Войдя в нашу комнату, он негромко откашлялся, чтобы сообщить мне нечто очень важное чистым и ясным голосом. Он так и не снял накидку, остановившись в изножье кровати, и выглядел немного театрально и смущенно.
– Я напечатал эту книгу, – сказал он, – ради тебя и моей любви к тебе. Если бы я не встретил тебя, то не поверил бы, что эти поэмы могут говорить правду. Я бы не поверил, что такая любовь может существовать, и решил бы, что поэты лгут. Мне кажется, что самые восторженные из них написаны о тебе и для тебя, мною и от меня. А жестокие и мрачные, те – о ком-то другом. Иногда я со страхом думаю о том, что они могли быть моей второй судьбой – той женой, которая стала бы моей, если бы я не встретил тебя. Твоим испорченным двойником.

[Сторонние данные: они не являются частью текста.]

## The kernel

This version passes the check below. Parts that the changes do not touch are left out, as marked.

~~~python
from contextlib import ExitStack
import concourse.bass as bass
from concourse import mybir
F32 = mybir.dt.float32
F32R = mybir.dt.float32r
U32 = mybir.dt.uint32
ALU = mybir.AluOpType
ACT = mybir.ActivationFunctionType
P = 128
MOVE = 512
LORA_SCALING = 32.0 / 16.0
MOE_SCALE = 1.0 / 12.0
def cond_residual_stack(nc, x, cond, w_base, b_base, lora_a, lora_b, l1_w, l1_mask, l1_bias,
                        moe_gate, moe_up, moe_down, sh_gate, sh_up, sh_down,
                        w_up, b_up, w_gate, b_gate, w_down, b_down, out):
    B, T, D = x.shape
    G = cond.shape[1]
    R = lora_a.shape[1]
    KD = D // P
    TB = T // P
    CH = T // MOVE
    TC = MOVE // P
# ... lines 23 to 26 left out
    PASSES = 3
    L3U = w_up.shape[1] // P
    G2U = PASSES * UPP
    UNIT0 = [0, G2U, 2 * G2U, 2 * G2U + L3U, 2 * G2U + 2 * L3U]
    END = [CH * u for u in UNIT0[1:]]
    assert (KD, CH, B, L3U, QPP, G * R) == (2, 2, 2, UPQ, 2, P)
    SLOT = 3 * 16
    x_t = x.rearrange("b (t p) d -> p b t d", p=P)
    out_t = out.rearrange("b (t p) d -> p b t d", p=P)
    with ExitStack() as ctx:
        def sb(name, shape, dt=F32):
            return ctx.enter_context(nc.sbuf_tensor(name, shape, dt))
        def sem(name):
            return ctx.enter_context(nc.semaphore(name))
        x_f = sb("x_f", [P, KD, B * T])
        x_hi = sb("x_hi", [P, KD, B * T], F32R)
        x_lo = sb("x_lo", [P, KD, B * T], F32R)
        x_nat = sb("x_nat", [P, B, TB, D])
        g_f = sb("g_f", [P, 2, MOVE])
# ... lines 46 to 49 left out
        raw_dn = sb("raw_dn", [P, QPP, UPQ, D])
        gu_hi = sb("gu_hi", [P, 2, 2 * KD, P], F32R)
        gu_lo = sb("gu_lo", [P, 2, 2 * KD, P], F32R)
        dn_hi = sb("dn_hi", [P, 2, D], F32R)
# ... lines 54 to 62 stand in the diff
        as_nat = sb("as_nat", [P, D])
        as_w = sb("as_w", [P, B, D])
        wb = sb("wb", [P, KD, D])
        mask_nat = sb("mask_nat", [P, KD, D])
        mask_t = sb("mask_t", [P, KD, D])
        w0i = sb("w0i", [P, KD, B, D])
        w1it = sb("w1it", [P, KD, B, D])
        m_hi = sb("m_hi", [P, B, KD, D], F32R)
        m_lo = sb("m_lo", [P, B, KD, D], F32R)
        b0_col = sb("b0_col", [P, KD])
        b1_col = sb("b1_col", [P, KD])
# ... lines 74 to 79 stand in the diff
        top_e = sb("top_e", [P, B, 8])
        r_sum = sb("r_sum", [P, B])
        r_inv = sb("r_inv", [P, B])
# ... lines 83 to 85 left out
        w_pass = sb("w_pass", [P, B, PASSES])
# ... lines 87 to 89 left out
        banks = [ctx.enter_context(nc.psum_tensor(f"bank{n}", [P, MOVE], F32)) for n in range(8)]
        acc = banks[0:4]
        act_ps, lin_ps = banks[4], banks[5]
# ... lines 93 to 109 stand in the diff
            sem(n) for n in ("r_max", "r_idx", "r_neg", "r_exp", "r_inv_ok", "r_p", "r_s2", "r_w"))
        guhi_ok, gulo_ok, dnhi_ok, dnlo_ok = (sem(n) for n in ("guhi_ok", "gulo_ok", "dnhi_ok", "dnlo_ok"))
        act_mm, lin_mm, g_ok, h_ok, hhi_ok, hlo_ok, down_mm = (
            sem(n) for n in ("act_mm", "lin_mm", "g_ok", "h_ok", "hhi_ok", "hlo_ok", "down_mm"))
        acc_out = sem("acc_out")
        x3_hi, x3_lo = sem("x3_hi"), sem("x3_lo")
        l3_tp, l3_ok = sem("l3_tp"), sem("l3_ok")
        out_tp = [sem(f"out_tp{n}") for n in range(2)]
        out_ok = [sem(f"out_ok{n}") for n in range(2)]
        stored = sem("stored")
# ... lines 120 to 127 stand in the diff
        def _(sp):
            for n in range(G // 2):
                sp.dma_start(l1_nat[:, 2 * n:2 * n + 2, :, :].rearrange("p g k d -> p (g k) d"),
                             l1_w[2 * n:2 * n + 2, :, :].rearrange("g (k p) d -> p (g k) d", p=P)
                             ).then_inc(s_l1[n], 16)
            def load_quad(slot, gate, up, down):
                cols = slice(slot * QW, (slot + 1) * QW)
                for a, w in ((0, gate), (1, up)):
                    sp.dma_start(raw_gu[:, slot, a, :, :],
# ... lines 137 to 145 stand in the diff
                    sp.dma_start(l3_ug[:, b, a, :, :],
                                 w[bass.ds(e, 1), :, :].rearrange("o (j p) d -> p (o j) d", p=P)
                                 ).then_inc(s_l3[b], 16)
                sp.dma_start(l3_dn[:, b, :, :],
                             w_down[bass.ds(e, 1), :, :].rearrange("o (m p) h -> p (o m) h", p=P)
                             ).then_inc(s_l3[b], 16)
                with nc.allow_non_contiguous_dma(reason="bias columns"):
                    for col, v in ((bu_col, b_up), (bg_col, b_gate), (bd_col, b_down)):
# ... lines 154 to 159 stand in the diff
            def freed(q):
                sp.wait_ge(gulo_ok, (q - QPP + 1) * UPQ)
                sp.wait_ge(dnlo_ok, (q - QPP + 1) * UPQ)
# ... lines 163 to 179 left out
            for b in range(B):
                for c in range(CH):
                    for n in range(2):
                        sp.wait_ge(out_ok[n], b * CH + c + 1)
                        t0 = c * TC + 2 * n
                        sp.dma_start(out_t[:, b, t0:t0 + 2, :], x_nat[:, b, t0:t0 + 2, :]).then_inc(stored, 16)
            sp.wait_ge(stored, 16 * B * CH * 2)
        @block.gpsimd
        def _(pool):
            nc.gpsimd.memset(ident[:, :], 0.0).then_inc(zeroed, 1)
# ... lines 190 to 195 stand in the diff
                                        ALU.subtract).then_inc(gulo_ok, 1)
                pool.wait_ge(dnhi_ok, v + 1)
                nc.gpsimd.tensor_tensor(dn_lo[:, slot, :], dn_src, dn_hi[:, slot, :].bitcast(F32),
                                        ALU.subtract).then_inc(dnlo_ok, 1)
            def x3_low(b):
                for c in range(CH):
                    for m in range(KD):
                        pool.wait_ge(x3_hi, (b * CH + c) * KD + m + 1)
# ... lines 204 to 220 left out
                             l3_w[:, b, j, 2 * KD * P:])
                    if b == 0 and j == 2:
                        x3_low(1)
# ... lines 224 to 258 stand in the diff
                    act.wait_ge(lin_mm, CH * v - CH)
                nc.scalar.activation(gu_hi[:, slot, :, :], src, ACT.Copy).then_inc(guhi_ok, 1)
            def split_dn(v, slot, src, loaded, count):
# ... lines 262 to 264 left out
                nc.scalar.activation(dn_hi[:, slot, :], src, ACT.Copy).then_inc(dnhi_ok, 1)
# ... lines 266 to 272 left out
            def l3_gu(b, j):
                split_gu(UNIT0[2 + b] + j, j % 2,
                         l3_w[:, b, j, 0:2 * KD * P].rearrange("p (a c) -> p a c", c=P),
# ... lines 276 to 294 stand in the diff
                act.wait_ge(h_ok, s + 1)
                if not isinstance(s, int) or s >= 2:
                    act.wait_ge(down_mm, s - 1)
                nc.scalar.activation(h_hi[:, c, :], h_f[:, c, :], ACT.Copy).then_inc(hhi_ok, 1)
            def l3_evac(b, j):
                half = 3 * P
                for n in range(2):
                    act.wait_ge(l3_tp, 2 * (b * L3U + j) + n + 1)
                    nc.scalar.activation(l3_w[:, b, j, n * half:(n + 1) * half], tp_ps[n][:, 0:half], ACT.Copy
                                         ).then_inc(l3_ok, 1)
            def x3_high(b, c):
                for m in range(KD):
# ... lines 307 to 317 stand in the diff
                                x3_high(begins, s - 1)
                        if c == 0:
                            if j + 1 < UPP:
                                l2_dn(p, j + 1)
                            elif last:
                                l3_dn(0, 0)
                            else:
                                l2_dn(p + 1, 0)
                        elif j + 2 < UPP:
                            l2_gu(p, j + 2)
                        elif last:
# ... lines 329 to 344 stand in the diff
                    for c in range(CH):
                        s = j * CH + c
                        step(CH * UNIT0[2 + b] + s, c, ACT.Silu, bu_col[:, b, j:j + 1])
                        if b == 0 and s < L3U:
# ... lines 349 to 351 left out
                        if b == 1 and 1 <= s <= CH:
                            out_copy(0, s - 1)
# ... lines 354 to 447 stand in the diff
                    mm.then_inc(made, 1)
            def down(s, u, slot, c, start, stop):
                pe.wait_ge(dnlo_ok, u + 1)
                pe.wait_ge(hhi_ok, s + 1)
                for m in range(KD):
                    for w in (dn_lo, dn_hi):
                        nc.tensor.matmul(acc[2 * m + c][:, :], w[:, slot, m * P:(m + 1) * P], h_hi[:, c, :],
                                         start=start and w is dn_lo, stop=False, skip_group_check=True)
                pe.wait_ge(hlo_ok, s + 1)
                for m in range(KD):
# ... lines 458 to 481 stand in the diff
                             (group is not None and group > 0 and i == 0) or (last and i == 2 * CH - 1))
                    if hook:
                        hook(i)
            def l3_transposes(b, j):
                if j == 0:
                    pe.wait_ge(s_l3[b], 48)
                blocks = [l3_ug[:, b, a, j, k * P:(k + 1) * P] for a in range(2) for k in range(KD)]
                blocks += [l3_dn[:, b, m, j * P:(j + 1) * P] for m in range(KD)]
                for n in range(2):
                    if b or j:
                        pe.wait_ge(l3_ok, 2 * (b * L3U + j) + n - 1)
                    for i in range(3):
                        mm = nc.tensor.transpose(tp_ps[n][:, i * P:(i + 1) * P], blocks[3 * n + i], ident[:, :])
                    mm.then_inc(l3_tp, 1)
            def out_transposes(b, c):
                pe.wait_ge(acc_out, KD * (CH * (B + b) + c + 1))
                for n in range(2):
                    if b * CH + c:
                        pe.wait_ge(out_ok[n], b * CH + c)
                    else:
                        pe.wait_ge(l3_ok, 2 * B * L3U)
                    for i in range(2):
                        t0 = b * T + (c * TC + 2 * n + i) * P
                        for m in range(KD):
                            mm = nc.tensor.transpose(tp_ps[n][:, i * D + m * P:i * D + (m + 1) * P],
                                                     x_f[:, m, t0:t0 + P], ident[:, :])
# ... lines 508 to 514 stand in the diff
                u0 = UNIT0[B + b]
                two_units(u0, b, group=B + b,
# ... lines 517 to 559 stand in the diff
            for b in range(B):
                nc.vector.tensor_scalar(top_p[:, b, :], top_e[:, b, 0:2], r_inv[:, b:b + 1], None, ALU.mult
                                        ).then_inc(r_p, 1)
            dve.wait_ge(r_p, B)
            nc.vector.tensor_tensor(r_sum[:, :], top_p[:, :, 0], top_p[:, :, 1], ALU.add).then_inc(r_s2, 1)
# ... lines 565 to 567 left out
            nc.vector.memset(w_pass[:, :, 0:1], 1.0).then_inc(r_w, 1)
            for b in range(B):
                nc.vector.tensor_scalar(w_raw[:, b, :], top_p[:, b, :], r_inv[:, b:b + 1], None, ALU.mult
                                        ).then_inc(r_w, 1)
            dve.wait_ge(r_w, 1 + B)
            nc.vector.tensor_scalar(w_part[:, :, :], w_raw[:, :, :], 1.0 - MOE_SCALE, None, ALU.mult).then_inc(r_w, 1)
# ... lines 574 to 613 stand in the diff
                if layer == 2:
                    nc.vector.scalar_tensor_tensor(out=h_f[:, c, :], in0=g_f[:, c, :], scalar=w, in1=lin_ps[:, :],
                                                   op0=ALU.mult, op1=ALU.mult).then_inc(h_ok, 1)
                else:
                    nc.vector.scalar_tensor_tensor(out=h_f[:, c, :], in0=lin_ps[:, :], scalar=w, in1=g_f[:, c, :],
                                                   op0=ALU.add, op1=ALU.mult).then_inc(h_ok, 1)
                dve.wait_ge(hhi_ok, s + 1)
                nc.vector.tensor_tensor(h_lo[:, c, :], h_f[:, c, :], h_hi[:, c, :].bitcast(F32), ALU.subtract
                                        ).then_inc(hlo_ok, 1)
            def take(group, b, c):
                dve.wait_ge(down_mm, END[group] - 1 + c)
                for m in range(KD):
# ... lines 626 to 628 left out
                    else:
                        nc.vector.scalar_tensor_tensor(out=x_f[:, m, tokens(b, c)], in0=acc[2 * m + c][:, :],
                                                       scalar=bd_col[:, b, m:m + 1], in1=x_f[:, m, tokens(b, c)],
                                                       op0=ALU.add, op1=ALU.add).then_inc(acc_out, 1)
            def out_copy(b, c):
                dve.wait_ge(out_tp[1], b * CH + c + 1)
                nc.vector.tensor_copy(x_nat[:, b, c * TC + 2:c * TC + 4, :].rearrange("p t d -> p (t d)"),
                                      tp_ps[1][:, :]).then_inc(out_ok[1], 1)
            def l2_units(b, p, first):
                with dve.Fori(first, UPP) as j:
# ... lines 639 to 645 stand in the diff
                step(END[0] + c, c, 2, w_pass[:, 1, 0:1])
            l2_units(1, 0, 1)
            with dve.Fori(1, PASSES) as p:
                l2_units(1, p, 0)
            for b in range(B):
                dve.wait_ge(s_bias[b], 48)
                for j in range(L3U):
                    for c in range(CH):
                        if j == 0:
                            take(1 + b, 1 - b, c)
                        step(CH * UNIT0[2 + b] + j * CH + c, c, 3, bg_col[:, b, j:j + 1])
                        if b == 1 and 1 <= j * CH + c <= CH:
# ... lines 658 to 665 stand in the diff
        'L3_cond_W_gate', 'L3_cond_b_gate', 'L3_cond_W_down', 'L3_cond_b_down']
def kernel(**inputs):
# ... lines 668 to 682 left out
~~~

– Моей sosia, – прошептала я.
И тут мы оба задрожали, как колокольчики, а он даже уронил слезу при мысли о такой ужасной участи. Поэтому я раскрыла ему свои объятия, и он принес книгу в мою постель и к моему сердцу. Я осторожно взяла ее в руки, эту первую книгу, словно она была ребенком, – так оно и было, в сущности, ведь ей исполнилось всего два часа от роду, когда я впервые встретилась с нею.
Я стала баюкать ее на руках. Она была довольно большой, семь на десять дюймов. От нее исходил приятный запах, а страницы были шелковистыми на ощупь. У нее еще не было обложки, она была совсем еще юной, эта книга, уязвимой, как голенький новорожденный воробышек до того, как у него вырастут перья.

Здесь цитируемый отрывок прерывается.